Kondratieff lived in the newly formed Marxist regime of Russia following the Russian revolution where ideology trumped reason, especially in the area of economics, and all economic theories were to follow the Marxist line. Kondratieff’s papers showing the repetitive nature of capitalist economies moving from periods of prosperity to depression and back to prosperity again went against the Marxist ideology of the self-destructiveness of capitalism. His Marxist colleagues rejected his thesis altogether. But there remained the data that had to be explained away. Capitalist economies returned to prosperity, Marxists argued, because every so often, there were accidental discoveries of some new sources of wealth or other that brought the economy back to life. Without these accidental discoveries, capitalism would die a revolutionary death. Kondratieff’s work had anticipated the Great Depression of the 1930s by about a decade.
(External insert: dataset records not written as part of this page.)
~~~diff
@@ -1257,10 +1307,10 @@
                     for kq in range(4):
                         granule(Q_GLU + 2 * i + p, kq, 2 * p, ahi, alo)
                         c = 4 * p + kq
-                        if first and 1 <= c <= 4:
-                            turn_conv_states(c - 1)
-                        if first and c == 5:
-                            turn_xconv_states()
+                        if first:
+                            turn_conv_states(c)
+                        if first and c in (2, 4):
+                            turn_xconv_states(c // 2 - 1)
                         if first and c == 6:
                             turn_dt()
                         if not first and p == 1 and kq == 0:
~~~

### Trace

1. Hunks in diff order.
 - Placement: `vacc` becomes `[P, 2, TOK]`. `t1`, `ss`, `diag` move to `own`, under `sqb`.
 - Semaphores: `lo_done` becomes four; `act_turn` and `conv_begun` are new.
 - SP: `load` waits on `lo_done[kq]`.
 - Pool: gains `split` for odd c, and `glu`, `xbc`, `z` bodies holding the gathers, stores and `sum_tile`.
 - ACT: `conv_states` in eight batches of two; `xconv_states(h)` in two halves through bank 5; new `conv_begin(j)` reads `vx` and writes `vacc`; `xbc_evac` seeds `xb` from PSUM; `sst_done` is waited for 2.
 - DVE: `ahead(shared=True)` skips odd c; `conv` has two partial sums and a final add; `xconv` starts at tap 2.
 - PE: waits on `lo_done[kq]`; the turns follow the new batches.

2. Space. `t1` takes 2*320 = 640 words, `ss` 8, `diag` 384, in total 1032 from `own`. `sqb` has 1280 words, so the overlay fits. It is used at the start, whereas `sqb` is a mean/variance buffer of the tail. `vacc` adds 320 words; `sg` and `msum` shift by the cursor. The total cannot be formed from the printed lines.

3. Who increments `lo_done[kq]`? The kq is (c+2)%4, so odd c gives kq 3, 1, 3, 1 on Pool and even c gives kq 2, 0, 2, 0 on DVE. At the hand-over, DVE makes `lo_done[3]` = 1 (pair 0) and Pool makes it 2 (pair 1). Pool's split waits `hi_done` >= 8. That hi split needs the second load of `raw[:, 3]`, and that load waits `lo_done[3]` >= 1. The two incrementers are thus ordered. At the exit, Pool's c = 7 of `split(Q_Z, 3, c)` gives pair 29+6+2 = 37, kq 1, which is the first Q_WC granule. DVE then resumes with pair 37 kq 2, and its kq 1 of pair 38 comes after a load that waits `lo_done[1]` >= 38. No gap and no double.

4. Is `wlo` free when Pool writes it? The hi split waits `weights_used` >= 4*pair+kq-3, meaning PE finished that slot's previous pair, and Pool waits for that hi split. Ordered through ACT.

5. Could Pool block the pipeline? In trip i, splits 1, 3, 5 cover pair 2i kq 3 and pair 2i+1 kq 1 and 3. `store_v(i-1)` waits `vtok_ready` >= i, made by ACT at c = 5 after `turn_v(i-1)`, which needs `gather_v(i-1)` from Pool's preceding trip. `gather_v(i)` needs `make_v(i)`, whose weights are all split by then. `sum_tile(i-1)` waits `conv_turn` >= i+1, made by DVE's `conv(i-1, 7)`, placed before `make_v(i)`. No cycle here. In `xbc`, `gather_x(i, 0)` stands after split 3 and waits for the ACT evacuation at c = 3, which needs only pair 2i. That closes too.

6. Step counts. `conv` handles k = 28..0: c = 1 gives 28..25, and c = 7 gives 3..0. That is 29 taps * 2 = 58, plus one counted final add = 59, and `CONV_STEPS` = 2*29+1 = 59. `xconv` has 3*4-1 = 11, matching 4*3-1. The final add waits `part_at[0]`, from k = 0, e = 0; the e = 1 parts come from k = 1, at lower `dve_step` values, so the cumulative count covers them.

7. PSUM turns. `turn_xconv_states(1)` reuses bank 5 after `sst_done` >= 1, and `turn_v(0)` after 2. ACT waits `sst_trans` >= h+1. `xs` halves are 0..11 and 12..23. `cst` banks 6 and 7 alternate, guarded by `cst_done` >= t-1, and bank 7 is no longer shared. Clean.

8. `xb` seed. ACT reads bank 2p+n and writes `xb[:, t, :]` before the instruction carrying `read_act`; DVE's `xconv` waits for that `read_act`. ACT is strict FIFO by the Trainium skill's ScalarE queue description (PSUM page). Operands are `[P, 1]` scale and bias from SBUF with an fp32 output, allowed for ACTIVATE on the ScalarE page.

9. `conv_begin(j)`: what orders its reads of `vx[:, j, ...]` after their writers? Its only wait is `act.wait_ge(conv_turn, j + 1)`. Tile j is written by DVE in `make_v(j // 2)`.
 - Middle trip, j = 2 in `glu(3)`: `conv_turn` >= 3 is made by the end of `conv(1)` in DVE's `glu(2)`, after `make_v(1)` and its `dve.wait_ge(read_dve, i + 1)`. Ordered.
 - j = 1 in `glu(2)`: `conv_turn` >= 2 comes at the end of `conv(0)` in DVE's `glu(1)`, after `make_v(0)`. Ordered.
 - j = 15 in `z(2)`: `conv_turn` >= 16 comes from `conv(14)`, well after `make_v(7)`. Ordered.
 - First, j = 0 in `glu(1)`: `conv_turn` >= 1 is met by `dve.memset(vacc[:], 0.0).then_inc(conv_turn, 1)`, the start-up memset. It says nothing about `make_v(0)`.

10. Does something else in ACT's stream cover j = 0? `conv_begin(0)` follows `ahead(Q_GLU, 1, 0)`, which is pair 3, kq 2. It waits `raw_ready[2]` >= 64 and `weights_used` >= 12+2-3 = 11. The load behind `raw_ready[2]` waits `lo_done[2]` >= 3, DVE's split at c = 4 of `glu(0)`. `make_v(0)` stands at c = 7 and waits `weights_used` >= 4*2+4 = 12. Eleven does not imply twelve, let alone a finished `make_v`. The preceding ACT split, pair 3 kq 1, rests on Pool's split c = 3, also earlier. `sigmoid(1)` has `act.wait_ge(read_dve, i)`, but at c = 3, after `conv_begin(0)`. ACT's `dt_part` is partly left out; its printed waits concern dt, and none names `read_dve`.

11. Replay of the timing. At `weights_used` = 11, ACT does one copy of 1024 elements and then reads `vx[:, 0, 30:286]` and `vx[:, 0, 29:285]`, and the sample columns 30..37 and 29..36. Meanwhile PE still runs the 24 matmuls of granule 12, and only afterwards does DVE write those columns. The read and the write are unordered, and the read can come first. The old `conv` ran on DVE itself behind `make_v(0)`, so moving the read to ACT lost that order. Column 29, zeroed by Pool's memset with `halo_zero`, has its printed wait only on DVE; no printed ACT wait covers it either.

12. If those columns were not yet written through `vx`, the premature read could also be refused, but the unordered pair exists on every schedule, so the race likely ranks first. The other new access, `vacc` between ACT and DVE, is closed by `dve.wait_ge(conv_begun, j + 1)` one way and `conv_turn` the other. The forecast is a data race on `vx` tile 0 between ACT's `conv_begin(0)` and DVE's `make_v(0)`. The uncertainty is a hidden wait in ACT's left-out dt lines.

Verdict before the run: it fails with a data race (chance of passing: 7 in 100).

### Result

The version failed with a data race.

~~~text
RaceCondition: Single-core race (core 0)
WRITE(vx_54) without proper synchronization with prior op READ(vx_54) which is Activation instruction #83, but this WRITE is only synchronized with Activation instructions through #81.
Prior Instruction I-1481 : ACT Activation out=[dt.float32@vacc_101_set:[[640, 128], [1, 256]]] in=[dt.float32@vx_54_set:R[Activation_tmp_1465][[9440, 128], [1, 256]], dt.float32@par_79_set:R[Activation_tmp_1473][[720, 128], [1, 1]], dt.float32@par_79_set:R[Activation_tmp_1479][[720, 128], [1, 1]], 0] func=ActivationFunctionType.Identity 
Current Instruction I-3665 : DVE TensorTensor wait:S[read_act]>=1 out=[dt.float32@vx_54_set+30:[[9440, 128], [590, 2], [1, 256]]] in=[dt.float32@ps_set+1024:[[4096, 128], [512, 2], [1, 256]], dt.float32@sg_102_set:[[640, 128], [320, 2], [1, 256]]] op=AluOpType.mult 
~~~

Kondratieff was barely known in the West when John Maynard Keynes published his theory on economics. Before Keynes, business cycles were well accepted in economics where Kondratieff’s work would have been able to set a foundation. And before the Great Depression, Keynes was a Malthusian who believed that population growth must be kept in check so that it does not overrun the food supply. But as the severity of the economic downturn progressed, Keynes changed his mind and thought that the depression was caused by the low birthrate. When he saw how Germany’s economy recovered during WWII however, Keynes parted from those thoughts and formulated how government policies could bring back economic prosperity. Keynes’ work promised something that Kondratieff and business cycle theorists did not. Keynes gave governments tools to alter the course of the economy so that we may no longer be subjected to the turbulent ups and downs of economic uncertainty, so it was believed. With the new course in history set, Kondratieff waves and demographic analysis in economics virtually disappeared. Malthusianism also, became a forgotten notion in history until the 1960s
When the economy sprang back to prosperity in the 1940s and 1950s, coinciding with the Baby Boom, there was great optimism that humans were beginning to be masters their own destiny. No longer were they to be subjected to unknown forces of economic decline and poverty. But by the end of the 1960s it was realized that Keynesian economics did not possess the ability to foresee and control the emerging economic turbulences as was believed. By the 1980s, Keynesian economic theory was dispossessed by a new group of monetary economists. With the ongoing economic turbulence, Kondratieff’s theory re-emerged also, and has been gaining more traction as Keynesian, monetarist and other economic theories continue to show their limitations, especially as we have now entered the greatest economic downturn in more than 70 years
This website is about how demographics has altered our economic and social life. Demographics is the source of the Kondratieff wave. Demographics is the source of Nobel prize economist Simon Kuznets’ Long-swings or Long-cycles also. It was Kuznets’ work on economic data that helped fuel the Keynesian revolution and the field of econometrics. Kuznets work on National Income contributed to the development of the measure of economic activity called the Gross National Product (GNP), the precursor to the Gross Domestic Product (GDP), which clearly shows that, despite all the economic manipulations advocated by changing economic theories over the last 70 years, the Kondratieff Long-wave is still in operation. The relationship between Kuznets Swings and Kondratieff Long-waves was obscured in part because those that looked at Kondratieff waves did not look at demographics and Kuznets work concentrated on a much shorter time-span than Kondratieff. It is now known that Kondratieff Long-waves and Kuznets Long-swings are, in fact, different views of the same data. Consumer spending makes up sixty to seventy percent of GDP. Economic theories that do not look at demographics and do not use long-term correlative constructs such as the Kondratieff wave cannot formulate the appropriate responses needed to meet the challenges of economic change. Our demographic composition determines our economic and social future.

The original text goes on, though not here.